After a 20 percent rent increase from Munich: Leipziger denounces “power imbalance” in an angry tweet
Created: 01/16/2022, 18:58
By: Klaus-Maria Mehr
Carsten G. tweets his rent increase in Leipzig.
His landlord is from Munich.
© Twitter/dpa
At the turn of the year, Carsten G. is again informed that he is an East German.
The friendly reminder comes by mail from Munich.
About a power imbalance that continues into the next generation.
Munich – The housing shortage and rents in Munich are legendary far beyond the state capital.
What is less known: property owners from Munich are also driving rents in other major German cities, especially in eastern Germany.
Leipzig, for example, no longer belongs to the people of Leipzig, but mainly to private investors from West Germany.
According to research by the Leipziger Volkszeitung
(payment barrier) , 86 percent of Leipzig tenants transfer
their monthly rent to the West.
Many payments should also go to Munich and Upper Bavaria.

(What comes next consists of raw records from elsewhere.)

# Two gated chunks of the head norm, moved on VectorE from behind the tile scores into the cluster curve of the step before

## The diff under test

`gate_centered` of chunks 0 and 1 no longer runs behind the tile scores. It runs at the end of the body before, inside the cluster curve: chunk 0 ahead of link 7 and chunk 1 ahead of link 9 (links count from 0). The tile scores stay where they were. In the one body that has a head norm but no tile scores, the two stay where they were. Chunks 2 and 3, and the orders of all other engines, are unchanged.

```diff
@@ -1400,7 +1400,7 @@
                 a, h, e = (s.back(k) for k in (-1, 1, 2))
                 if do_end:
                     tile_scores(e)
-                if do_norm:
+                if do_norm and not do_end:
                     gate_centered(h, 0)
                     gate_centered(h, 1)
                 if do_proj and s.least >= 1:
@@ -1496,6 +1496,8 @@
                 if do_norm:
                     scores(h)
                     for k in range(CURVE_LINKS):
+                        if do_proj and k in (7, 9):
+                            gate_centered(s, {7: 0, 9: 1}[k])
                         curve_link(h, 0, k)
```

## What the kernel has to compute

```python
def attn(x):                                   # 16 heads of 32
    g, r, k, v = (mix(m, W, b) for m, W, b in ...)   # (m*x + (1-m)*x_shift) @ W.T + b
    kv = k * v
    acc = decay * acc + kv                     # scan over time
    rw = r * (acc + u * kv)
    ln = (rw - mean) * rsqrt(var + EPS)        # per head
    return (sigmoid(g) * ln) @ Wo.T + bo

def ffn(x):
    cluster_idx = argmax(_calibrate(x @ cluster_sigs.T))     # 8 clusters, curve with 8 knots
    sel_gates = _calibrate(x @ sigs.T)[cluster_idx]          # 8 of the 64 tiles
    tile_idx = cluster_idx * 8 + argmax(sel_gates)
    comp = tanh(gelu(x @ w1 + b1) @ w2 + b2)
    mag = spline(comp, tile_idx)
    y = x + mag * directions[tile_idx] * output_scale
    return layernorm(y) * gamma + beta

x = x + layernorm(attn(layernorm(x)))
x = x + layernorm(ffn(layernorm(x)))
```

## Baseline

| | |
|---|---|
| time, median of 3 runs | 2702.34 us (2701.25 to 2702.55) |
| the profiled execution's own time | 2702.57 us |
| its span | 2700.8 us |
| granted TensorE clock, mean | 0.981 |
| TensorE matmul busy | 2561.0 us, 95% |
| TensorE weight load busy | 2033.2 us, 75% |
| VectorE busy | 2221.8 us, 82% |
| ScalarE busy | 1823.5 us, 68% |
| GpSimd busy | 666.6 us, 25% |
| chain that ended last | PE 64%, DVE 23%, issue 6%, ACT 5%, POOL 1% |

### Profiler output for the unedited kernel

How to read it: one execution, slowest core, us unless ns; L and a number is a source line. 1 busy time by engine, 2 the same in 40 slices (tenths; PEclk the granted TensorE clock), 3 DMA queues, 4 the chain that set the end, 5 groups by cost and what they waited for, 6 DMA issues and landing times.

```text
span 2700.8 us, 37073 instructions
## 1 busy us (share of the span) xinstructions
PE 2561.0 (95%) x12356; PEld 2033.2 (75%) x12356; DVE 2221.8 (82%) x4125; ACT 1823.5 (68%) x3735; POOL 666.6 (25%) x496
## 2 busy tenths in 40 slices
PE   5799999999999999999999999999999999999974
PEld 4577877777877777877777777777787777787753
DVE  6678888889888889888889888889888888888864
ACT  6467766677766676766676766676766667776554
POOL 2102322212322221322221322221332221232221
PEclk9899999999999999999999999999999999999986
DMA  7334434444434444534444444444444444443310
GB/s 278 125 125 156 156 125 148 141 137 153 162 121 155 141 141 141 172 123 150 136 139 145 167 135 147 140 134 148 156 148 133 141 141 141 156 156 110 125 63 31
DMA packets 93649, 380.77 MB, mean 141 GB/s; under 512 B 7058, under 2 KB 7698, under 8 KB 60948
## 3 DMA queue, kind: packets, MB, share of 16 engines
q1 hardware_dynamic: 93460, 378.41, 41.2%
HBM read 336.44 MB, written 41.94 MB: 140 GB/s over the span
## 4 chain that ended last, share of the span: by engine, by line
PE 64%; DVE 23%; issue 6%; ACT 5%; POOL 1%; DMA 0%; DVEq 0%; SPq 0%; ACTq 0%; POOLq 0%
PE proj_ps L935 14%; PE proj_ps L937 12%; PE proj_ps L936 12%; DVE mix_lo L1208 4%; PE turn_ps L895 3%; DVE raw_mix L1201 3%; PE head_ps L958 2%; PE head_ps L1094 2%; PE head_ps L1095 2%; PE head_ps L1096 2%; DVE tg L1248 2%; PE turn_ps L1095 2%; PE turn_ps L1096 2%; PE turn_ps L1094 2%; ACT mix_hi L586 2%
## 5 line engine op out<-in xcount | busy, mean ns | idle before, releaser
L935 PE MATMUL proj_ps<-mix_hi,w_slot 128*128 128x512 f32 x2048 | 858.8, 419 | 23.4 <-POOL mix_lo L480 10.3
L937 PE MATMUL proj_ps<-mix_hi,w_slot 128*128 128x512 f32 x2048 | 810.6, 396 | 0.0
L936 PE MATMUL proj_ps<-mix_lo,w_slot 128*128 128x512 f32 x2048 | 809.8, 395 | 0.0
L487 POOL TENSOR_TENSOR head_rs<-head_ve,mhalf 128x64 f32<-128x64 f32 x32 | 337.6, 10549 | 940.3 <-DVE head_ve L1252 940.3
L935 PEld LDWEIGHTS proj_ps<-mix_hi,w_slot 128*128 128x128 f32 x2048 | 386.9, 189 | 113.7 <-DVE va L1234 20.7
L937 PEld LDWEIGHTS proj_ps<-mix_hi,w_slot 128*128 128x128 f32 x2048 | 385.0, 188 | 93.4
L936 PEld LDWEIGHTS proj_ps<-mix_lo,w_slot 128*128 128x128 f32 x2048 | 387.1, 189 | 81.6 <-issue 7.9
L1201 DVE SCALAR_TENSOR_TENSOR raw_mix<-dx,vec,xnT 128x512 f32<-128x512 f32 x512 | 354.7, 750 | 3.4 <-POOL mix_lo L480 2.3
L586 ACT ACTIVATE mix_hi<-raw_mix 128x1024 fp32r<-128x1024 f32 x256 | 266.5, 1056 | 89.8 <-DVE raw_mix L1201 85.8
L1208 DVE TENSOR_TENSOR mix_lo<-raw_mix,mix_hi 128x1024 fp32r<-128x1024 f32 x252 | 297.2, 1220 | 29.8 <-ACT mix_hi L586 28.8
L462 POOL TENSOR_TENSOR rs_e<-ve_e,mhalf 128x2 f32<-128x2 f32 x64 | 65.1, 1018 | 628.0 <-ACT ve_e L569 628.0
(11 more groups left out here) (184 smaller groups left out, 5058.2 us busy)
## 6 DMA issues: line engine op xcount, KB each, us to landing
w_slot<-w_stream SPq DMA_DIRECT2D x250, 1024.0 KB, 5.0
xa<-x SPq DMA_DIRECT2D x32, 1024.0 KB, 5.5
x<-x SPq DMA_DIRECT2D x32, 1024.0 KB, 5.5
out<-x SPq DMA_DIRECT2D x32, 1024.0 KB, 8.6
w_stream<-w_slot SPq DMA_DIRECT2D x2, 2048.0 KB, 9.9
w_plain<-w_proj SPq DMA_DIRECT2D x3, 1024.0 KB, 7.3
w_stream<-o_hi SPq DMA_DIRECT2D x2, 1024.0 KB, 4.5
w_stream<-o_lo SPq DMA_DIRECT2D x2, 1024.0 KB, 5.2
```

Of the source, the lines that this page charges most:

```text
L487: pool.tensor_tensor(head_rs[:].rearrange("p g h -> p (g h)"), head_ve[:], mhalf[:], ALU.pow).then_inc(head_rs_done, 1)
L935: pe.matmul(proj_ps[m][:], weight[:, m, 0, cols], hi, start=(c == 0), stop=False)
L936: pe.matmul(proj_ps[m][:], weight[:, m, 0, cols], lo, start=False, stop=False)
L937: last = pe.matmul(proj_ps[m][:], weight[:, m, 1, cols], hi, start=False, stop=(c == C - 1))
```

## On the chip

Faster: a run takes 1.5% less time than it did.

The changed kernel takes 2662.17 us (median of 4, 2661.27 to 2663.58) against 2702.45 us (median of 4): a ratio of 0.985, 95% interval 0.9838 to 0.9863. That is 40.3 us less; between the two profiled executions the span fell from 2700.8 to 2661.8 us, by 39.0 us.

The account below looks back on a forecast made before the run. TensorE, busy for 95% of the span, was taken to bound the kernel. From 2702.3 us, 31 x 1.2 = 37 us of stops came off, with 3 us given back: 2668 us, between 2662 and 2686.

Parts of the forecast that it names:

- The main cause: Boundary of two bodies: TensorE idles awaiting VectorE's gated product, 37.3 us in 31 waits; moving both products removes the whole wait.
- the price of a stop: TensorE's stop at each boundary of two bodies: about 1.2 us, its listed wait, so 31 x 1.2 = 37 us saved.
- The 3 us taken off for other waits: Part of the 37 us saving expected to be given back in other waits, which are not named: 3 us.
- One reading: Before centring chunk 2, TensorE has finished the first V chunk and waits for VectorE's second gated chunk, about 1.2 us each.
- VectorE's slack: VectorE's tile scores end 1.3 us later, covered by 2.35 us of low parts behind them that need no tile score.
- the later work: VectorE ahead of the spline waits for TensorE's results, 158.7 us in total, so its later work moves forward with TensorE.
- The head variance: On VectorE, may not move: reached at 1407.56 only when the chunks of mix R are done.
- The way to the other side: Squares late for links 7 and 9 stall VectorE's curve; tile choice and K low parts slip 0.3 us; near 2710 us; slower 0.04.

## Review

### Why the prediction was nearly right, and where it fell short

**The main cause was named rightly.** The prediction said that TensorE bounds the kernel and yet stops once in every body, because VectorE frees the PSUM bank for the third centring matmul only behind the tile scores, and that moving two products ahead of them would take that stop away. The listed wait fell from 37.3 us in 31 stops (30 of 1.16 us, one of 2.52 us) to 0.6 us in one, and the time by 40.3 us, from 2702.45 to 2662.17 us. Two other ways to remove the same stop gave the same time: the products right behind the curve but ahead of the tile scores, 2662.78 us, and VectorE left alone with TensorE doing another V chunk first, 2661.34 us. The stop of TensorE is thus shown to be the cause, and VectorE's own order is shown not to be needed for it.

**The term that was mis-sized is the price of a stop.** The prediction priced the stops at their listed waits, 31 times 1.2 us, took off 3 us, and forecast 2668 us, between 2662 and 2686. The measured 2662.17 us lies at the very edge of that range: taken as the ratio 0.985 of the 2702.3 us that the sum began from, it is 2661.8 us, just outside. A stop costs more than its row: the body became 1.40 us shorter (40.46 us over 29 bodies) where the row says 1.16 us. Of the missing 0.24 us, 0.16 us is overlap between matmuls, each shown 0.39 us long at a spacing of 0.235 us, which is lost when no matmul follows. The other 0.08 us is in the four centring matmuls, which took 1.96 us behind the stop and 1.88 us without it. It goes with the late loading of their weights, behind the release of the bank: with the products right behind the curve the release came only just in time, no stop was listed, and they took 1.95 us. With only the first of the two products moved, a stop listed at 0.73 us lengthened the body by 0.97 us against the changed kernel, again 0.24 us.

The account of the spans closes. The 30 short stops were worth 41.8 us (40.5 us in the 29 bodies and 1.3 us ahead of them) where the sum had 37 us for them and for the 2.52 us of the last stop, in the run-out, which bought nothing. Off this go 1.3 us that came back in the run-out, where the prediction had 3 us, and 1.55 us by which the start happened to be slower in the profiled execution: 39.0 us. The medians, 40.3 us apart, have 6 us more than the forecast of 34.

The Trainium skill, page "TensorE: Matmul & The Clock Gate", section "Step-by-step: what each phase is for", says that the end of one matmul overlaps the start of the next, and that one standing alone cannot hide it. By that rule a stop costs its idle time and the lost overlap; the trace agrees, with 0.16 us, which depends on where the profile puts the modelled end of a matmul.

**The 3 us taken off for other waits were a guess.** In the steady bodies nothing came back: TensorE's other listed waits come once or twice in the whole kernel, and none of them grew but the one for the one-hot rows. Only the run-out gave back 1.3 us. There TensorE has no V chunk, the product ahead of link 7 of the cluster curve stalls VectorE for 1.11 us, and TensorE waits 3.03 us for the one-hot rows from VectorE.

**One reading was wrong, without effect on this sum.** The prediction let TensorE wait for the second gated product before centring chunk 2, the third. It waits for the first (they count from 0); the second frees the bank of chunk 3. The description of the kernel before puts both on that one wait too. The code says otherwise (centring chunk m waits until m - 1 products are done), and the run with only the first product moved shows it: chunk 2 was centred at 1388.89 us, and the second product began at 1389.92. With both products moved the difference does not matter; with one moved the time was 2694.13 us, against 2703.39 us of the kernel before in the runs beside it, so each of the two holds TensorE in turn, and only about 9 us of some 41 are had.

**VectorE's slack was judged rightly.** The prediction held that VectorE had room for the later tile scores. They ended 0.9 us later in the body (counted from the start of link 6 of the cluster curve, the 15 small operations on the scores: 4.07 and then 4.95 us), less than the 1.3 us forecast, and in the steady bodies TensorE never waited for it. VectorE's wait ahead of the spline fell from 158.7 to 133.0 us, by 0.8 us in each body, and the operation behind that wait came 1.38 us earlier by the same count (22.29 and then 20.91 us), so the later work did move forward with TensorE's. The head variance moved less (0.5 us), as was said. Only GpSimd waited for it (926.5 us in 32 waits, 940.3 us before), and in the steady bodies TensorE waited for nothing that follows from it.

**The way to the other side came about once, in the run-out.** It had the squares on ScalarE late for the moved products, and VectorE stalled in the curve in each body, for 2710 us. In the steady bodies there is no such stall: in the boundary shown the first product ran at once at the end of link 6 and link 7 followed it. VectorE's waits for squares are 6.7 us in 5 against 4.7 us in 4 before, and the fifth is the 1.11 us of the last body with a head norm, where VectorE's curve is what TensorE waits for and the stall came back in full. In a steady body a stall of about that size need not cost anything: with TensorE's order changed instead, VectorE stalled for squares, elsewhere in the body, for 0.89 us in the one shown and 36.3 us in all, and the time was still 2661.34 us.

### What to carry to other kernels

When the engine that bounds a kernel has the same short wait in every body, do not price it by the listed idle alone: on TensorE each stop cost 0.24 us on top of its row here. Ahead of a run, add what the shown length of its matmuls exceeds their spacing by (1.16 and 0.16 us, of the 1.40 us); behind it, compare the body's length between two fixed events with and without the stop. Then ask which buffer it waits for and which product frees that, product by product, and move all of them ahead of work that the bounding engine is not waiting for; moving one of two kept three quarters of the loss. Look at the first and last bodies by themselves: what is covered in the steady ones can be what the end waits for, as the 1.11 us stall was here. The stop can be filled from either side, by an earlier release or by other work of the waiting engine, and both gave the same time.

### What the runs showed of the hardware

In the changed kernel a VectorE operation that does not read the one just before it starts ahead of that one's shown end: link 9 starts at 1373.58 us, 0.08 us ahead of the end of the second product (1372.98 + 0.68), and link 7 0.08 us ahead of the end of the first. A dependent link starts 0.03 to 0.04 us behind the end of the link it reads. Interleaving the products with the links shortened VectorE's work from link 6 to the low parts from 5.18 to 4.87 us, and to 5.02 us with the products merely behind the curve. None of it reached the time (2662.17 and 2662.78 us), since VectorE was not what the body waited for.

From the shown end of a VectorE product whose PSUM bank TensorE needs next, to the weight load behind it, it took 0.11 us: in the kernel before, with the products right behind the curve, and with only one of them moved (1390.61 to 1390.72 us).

Leipziger makes 20 percent rent increase from Munich public via Twitter
A 42-year-old from Leipzig, whom we call Carsten G. for the sake of simplicity, so that he and his family don't get into trouble from his Munich landlord, spoke up on Twitter after a rent increase of almost 20 percent and thus over 3500 likes and 435 provoked retweets.
First of all: According to the rental agreement, Carsten G. pays a so-called index rent.
The rental price is linked to the consumer price index.
If this increases due to high inflation rates, the landlord can also increase the rent significantly.
In theory, the index rent is intended to ensure for both landlords and tenants that, adjusted for inflation, the same value is always paid and received for the apartment.
Because if the consumer price index falls, the tenant could also demand a rent reduction.
At least in theory.
In practice, the index hardly ever falls.
Rent increase from Munich in Leipzig by 20 percent is legal - but that's not the point
Due to the high inflation rate in 2021, Carsten G's rent increase is completely legal.
Apparently, many, especially West German, Twitter users explained this to him in detail.
But that wasn't what G. was about when he tweeted: "Why do we East Germans still distinguish between East and West?
Because of the power imbalance: I live in Leipzig, my Munich landlord welcomes me in 2022 with a rent increase of almost 20%.
Carsten G. vents his anger on Twitter.
He is less concerned with the rent increase than with the power imbalance between Munich and Leipzig.
© Screenshot Twitter
He was concerned with the power imbalance that perfidiously continued in his generation, even though the 42-year-old spent most of his life in reunified Germany.
Unequal ownership: Power imbalances between East and West continue through inheritance
Because Carsten G's contemporaries in the West belong to the heirs' generation.
The German Institute for Economic Research (DIW) assumes that goods and cash worth 300 to 400 billion euros are currently inherited or passed on to younger generations in the form of gifts.
Among them will probably be some apartments in Leipzig.
G. gets nothing from his parents.
“My parents are both academics.
Nevertheless, they were unemployed after reunification.” Before that, in the GDR, it was not even possible to build up your own property.
"If I had grown up in the West, I would have a condo today."
The wealth inherited not only widens the gap between rich and poor across Germany, it also passes the wall between East and West on to a generation that has never lived with it.
For most of his life, Carsten G. did not feel like an East German.
Only when he moved west and lived in Hamburg and Munich.
"Are you from East Germany?
You can't even hear it," was one of those classics.
Now, at home in Leipzig at the turn of the year, a man from Munich reminds him again that G. is East German and what that means.